Therapy of spinal pain

Clearly therapy is tailored to the underlying cause – diskospondylitis is treated with antibiotics, disc herniations may be treated conservatively or by surgical decompression, immune mediated diseases such as polyarthritis or steroid responsive meningitis will be treated by immunosuppression and neoplasia may be treated with radiation or surgery. However, there is usually a need to treat the pain as well. A lot of pain can be caused by muscle spasm and diazepam and robaxyn (methocarbomol) are effective at reducing spasm. It is very appropriate to use these drugs if muscle spasm can be seen or palpated. Opiates are one of the most potent analgesic drugs available to us and extremely painful patients should be hospitalized for intravenous opiates. In severe cases, combinations of fentanyl, lidocaine and ketamine can be used. However, drugs such as tramadol and butorphanol and application of fentanyl patches can all be very effective treatments for the patient at home. Non-steroidal anti-inflammatory drugs are useful whenever an inflammatory process may be occurring (e.g disc herniations causing compression and inflammation of nerve roots) but should not be used in combination with steroids. Finally, gabapentin is effective against neuropathic pain and can be very useful for treatment of spinal pain. The effective dose ranges from 4 – 10mg/kg three times a day. Pregabalin (Lyrica) is related to gabapentin and I have found it effective in refractory cases although it is very expensive. Other strategies for treating chronic spinal pain include acupuncture, warm compresses, gentle massage and strictly controlled exercise. We have successfully used epidural and foraminal injections of steroid and opiate to control refractory spinal pain due to lumbosacral disease and to lateralized disc herniations. These procedures need to be performed carefully and are not used widely in small animal veterinary medicine despite the frequency with which they are used in human medicine. It is very important to emphasize that an accurate diagnosis should be obtained before embarking on this type of treatment.

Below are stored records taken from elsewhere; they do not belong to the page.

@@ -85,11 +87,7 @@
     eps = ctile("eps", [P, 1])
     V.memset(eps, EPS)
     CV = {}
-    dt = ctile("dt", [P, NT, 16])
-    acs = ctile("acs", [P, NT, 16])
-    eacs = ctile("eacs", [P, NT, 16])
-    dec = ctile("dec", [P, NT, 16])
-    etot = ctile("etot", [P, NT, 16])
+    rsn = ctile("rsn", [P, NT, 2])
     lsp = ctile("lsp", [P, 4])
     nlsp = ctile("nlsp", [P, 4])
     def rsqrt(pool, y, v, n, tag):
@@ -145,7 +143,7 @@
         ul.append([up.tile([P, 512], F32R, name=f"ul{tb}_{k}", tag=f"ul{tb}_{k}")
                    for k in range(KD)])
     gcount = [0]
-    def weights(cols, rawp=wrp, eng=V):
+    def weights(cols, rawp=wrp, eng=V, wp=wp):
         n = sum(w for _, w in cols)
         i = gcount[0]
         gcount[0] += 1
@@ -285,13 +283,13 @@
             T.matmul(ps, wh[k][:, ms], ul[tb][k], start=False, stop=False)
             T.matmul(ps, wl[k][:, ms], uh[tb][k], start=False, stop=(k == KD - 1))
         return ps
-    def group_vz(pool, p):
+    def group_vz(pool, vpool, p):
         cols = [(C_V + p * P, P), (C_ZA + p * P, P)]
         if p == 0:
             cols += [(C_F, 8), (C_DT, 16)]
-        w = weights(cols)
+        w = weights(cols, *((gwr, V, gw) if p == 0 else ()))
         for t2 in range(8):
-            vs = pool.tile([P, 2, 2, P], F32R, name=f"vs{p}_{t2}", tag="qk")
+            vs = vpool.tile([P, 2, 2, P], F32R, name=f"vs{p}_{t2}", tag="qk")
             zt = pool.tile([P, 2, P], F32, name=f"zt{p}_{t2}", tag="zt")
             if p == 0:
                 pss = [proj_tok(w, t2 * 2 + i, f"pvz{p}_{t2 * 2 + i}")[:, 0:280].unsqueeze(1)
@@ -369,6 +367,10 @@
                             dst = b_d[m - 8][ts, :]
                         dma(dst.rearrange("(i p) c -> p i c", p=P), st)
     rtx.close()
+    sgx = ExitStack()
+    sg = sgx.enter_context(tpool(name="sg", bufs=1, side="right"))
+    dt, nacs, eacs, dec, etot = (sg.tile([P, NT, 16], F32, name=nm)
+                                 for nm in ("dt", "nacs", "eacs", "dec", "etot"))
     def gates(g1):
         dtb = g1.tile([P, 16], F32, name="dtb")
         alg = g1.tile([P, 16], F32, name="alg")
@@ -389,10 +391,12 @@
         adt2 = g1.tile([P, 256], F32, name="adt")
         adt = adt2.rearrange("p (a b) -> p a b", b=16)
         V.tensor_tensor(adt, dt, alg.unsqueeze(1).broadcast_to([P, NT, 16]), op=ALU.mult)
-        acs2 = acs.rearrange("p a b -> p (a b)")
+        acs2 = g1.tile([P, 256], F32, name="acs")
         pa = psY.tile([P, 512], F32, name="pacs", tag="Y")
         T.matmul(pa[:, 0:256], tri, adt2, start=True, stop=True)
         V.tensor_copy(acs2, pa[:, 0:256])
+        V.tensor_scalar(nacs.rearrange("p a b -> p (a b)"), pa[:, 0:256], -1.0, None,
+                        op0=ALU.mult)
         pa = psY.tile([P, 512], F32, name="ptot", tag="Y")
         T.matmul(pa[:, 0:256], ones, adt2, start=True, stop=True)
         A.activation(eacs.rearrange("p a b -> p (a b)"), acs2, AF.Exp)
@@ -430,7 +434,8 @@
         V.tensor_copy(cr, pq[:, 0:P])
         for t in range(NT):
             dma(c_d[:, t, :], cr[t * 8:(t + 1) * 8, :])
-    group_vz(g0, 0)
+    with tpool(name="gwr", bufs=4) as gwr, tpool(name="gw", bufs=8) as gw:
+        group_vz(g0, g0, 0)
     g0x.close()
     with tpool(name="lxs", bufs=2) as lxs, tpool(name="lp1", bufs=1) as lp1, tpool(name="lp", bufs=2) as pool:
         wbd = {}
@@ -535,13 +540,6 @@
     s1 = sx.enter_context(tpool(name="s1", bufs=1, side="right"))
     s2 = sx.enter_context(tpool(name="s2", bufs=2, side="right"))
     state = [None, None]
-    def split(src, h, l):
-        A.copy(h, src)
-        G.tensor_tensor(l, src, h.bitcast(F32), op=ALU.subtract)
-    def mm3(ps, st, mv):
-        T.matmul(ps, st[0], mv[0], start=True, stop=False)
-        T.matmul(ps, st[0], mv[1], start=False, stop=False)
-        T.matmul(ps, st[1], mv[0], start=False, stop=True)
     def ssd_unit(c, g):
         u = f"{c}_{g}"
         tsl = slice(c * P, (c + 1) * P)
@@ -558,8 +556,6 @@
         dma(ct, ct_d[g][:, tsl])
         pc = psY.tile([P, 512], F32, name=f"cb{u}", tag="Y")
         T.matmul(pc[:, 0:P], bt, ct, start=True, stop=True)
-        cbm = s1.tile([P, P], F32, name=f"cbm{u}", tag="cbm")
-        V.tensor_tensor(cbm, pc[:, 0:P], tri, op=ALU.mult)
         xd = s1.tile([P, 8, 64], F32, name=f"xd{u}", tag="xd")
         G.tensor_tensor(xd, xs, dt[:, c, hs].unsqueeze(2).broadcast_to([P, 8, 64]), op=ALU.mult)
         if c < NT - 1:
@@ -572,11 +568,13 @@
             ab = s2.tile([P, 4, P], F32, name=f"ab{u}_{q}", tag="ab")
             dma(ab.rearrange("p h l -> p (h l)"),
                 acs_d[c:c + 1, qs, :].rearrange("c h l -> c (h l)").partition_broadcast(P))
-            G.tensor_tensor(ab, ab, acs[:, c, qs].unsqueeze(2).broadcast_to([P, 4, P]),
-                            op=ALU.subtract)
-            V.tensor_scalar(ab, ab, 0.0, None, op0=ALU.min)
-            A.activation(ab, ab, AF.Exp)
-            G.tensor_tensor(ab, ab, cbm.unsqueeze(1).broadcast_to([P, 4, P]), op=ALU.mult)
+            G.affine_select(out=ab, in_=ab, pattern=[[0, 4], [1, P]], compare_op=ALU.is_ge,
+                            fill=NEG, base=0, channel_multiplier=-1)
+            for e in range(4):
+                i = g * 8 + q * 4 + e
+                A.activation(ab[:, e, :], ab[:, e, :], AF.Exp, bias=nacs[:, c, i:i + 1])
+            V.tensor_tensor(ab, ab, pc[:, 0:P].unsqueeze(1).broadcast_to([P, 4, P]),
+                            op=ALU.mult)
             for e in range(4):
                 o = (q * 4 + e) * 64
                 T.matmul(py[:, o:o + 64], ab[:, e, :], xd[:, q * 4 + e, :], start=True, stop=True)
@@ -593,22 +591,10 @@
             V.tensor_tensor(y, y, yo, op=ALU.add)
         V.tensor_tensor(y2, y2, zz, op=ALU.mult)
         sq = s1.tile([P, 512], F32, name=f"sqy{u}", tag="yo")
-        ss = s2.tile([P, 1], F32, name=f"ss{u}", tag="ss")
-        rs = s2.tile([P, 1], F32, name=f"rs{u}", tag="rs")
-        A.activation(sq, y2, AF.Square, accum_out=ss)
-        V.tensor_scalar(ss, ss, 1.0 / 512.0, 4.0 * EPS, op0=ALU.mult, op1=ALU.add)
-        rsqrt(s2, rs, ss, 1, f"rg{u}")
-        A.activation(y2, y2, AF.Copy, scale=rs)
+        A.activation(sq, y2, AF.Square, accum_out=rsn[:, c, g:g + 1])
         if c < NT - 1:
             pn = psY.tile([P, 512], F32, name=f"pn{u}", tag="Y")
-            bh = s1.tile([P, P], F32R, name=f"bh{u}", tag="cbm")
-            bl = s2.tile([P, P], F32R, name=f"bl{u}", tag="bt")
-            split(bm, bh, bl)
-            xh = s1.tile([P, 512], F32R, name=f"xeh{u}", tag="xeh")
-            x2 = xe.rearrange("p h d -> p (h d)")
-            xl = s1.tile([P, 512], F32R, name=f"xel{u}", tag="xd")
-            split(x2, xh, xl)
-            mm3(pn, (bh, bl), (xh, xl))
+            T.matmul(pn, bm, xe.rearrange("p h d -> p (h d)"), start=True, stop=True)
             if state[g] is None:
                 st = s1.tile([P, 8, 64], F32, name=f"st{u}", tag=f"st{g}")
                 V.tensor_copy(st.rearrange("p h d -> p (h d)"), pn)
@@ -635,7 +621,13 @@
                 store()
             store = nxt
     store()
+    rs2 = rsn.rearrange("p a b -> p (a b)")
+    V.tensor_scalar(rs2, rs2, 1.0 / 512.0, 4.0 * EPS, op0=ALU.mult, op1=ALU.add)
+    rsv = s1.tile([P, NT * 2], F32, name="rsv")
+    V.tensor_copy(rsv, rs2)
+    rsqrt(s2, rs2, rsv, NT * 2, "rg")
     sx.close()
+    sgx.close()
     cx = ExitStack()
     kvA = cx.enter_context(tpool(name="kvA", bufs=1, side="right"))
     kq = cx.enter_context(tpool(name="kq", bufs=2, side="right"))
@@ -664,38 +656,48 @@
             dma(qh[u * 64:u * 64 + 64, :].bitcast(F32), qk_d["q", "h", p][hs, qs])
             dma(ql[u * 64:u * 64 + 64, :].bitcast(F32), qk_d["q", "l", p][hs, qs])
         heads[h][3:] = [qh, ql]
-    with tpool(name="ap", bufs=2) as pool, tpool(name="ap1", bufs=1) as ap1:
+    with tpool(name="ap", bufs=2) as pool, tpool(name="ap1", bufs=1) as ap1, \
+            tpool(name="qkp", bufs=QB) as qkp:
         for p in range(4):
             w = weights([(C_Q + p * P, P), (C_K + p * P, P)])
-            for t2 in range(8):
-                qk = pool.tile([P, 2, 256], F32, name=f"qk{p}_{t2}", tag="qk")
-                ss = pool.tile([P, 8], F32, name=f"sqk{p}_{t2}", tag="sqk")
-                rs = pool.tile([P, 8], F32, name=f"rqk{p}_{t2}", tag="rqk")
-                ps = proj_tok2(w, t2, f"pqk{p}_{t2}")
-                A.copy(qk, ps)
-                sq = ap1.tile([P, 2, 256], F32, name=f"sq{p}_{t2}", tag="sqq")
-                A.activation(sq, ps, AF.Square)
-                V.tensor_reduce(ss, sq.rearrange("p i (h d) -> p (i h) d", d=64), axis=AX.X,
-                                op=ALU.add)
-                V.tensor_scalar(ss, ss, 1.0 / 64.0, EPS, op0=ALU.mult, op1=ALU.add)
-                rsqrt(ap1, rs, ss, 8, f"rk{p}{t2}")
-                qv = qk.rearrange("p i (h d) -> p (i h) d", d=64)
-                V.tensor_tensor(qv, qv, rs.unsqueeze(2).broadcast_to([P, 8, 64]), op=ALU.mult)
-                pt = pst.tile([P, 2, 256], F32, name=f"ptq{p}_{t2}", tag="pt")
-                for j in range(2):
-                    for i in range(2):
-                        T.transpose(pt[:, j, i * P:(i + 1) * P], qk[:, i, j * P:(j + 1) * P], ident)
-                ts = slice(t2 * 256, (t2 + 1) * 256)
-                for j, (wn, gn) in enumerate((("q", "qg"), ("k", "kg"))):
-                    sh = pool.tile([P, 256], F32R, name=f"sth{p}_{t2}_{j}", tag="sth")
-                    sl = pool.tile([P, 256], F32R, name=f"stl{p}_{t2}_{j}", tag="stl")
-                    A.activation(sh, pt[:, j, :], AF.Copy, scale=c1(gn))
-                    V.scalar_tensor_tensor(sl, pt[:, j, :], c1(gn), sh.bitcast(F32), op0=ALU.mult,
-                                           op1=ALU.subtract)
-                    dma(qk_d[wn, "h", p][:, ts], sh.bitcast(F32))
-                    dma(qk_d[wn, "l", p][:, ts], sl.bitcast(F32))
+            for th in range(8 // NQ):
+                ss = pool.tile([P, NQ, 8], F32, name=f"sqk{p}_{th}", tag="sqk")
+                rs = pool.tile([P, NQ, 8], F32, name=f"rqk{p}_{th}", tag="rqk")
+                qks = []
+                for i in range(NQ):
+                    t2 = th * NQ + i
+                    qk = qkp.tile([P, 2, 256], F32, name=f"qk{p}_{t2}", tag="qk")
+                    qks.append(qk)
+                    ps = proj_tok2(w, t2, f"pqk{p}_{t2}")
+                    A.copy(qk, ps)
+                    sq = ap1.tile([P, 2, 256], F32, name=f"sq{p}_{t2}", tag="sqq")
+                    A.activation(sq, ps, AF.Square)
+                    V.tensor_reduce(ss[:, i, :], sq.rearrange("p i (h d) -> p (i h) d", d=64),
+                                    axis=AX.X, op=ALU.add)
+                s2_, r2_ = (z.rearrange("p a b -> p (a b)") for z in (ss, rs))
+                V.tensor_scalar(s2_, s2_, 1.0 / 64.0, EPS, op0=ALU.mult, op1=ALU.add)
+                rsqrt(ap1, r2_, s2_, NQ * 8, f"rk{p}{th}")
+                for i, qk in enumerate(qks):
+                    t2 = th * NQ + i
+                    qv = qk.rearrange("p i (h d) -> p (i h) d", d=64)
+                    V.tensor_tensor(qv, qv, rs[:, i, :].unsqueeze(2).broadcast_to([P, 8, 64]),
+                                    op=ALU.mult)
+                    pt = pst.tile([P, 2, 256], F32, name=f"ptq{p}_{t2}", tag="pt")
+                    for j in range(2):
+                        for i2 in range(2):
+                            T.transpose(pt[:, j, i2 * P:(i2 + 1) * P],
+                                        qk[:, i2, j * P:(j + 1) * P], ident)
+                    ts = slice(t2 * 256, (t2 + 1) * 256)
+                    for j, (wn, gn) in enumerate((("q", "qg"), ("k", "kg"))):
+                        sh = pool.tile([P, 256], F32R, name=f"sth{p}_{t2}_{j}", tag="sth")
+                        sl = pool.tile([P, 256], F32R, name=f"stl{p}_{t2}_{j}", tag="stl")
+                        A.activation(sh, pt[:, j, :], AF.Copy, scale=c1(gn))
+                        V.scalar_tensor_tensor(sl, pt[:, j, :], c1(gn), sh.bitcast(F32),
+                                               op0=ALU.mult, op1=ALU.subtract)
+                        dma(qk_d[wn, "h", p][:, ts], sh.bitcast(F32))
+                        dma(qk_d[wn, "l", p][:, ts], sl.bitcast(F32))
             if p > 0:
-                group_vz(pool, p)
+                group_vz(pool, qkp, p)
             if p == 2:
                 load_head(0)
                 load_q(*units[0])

In conclusion, owners of patients with spinal pain should be listened to carefully and an accurate history and physical examination performed. Successful treatment relies on an accurate diagnosis and treatment of the underlying problem combined with careful treatment of the pain itself.

References

Holland CT, Charles JA, Smith SH, Cortaville PE. Hemihyperaesthesia and hyper-responsiveness resembling central pain syndrome in a dog with a forebrain oligodendroglioma. Aust Vet J. 2000;78:676-80.

Rusbridge C, Jeffery ND. Pathophysiology and treatment of neuropathic pain associated with syringomyelia. Vet J. 2008;175:164-72.

Tipold A, Vandevelde M, Zurbriggen A. Neuroimmunological studies in steroid-responsive meningitis-arteritis in dogs. Res Vet Sci. 1995;58:103-8.

Webb AA. Potential sources of neck and back pain in clinical conditions of dogs and cats: a review. Vet J. 2003;165:193-213.